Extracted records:
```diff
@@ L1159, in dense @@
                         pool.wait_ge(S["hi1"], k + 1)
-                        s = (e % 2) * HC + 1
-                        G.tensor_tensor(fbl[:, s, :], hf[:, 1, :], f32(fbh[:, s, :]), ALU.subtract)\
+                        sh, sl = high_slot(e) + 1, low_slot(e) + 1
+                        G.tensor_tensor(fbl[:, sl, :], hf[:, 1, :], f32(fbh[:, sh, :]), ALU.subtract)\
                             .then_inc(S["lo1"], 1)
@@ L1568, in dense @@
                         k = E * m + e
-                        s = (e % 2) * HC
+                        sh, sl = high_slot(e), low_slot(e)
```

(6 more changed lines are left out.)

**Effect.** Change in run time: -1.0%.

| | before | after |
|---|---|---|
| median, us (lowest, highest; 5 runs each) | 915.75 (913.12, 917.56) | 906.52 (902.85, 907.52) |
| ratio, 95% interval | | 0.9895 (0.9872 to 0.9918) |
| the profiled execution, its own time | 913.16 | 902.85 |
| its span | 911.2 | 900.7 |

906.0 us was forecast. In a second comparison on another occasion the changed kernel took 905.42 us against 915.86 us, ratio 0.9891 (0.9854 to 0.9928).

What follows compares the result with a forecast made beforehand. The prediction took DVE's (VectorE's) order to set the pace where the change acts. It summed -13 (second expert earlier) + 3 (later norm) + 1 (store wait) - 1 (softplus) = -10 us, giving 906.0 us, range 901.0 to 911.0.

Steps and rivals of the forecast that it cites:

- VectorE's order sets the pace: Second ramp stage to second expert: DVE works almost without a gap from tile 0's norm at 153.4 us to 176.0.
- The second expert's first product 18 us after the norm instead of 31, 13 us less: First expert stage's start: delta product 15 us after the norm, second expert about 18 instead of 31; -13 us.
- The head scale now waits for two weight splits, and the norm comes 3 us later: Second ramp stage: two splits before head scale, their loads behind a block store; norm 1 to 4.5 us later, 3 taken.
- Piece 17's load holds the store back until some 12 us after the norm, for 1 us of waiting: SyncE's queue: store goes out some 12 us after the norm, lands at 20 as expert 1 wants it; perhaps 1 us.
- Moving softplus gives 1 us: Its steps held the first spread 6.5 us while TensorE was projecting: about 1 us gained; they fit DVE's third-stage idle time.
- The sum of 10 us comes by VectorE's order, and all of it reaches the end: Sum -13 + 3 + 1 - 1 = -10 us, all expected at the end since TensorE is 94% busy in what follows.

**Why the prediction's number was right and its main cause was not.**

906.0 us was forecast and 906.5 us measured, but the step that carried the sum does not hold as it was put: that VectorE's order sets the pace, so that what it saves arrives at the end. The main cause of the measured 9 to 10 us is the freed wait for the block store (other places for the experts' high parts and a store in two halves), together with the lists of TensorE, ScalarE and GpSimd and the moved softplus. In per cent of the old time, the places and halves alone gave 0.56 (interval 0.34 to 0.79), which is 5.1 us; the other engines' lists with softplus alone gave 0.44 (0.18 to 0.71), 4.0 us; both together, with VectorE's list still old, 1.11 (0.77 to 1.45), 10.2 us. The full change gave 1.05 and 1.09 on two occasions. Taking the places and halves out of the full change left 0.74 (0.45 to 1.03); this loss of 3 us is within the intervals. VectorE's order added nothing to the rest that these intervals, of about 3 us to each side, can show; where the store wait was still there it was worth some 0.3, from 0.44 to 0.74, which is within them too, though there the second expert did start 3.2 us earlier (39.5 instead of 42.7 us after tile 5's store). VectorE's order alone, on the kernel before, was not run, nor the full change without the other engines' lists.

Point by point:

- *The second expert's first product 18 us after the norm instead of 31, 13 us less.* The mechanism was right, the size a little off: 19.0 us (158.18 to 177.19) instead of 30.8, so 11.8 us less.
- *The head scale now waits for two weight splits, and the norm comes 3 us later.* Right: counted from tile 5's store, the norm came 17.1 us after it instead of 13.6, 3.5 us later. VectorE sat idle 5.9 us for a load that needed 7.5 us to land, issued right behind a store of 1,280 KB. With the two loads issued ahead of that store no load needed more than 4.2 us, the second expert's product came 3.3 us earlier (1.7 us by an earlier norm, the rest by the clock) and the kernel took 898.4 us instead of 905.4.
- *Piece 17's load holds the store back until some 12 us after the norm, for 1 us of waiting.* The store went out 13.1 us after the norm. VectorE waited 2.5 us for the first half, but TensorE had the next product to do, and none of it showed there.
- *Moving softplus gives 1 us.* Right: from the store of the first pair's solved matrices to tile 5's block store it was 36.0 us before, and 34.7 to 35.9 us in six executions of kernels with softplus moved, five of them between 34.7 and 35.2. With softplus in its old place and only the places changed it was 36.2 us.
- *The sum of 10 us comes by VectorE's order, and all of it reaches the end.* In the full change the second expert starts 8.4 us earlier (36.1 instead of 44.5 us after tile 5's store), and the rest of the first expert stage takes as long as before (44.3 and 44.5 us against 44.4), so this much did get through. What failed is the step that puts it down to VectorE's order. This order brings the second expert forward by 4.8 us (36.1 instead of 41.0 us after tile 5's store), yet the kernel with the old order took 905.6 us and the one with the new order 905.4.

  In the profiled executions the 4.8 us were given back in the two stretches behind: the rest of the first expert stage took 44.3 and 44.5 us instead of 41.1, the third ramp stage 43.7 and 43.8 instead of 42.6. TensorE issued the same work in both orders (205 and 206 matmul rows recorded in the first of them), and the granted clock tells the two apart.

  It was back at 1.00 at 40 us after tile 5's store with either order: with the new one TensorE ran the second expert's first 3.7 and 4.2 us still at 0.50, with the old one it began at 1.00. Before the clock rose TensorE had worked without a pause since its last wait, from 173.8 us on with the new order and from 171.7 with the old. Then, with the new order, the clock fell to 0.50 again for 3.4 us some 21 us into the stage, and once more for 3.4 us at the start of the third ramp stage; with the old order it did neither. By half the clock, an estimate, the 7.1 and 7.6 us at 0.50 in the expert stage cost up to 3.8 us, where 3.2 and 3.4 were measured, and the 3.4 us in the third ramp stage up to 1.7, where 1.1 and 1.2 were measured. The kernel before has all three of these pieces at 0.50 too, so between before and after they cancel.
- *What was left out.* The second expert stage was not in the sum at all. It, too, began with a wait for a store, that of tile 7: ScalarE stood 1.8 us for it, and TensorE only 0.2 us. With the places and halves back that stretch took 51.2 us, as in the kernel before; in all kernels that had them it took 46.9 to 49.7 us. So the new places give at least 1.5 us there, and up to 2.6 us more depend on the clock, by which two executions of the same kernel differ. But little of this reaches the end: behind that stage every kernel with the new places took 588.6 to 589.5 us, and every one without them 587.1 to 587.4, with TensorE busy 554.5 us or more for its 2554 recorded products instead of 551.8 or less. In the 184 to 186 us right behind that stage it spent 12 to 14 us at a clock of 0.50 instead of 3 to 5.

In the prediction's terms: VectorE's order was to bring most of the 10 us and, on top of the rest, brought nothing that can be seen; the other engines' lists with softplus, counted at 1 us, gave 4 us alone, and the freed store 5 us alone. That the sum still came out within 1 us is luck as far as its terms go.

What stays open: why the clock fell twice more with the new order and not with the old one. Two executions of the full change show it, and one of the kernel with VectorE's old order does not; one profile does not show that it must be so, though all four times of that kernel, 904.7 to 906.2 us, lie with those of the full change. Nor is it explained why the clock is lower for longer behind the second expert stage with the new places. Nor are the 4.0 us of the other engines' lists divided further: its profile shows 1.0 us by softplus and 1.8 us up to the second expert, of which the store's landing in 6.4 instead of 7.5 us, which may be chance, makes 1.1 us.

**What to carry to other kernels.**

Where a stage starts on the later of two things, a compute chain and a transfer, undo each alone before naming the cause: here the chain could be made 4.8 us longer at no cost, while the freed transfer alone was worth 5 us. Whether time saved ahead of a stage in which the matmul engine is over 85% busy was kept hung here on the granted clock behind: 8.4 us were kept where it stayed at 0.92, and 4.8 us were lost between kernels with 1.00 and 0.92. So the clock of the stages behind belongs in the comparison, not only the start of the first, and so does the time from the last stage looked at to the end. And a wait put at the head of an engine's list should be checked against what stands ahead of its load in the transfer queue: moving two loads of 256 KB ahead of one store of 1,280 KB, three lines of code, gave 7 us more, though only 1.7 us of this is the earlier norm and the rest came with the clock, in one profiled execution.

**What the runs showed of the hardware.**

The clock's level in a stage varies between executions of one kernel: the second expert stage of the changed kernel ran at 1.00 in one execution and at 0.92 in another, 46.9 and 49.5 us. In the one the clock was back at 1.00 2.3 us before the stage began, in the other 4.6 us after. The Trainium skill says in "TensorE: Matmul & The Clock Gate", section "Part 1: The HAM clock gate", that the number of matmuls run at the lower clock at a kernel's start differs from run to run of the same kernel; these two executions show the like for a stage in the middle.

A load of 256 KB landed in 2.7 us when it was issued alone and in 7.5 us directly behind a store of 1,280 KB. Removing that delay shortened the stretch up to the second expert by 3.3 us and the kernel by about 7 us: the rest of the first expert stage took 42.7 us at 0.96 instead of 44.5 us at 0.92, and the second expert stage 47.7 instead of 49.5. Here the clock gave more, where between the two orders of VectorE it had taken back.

=== Task goal ===
Nothing should be returned except the lines from the first line of the data above through the line with "to 0.9918) |", each one exact.

=== Solved exercise ===
```diff
@@ L1159, in dense @@
                         pool.wait_ge(S["hi1"], k + 1)
-                        s = (e % 2) * HC + 1
-                        G.tensor_tensor(fbl[:, s, :], hf[:, 1, :], f32(fbh[:, s, :]), ALU.subtract)\
+                        sh, sl = high_slot(e) + 1, low_slot(e) + 1
+                        G.tensor_tensor(fbl[:, sl, :], hf[:, 1, :], f32(fbh[:, sh, :]), ALU.subtract)\
                             .then_inc(S["lo1"], 1)
@@ L1568, in dense @@
                         k = E * m + e
-                        s = (e % 2) * HC
+                        sh, sl = high_slot(e), low_slot(e)
```

(6 more changed lines are left out.)

**Effect.** Change in run time: -1.0%.

| | before | after |
|---|---|---|
| median, us (lowest, highest; 5 runs each) | 915.75 (913.12, 917.56) | 906.52 (902.85, 907.52) |
| ratio, 95% interval | | 0.9895 (0.9872 to 0.9918) |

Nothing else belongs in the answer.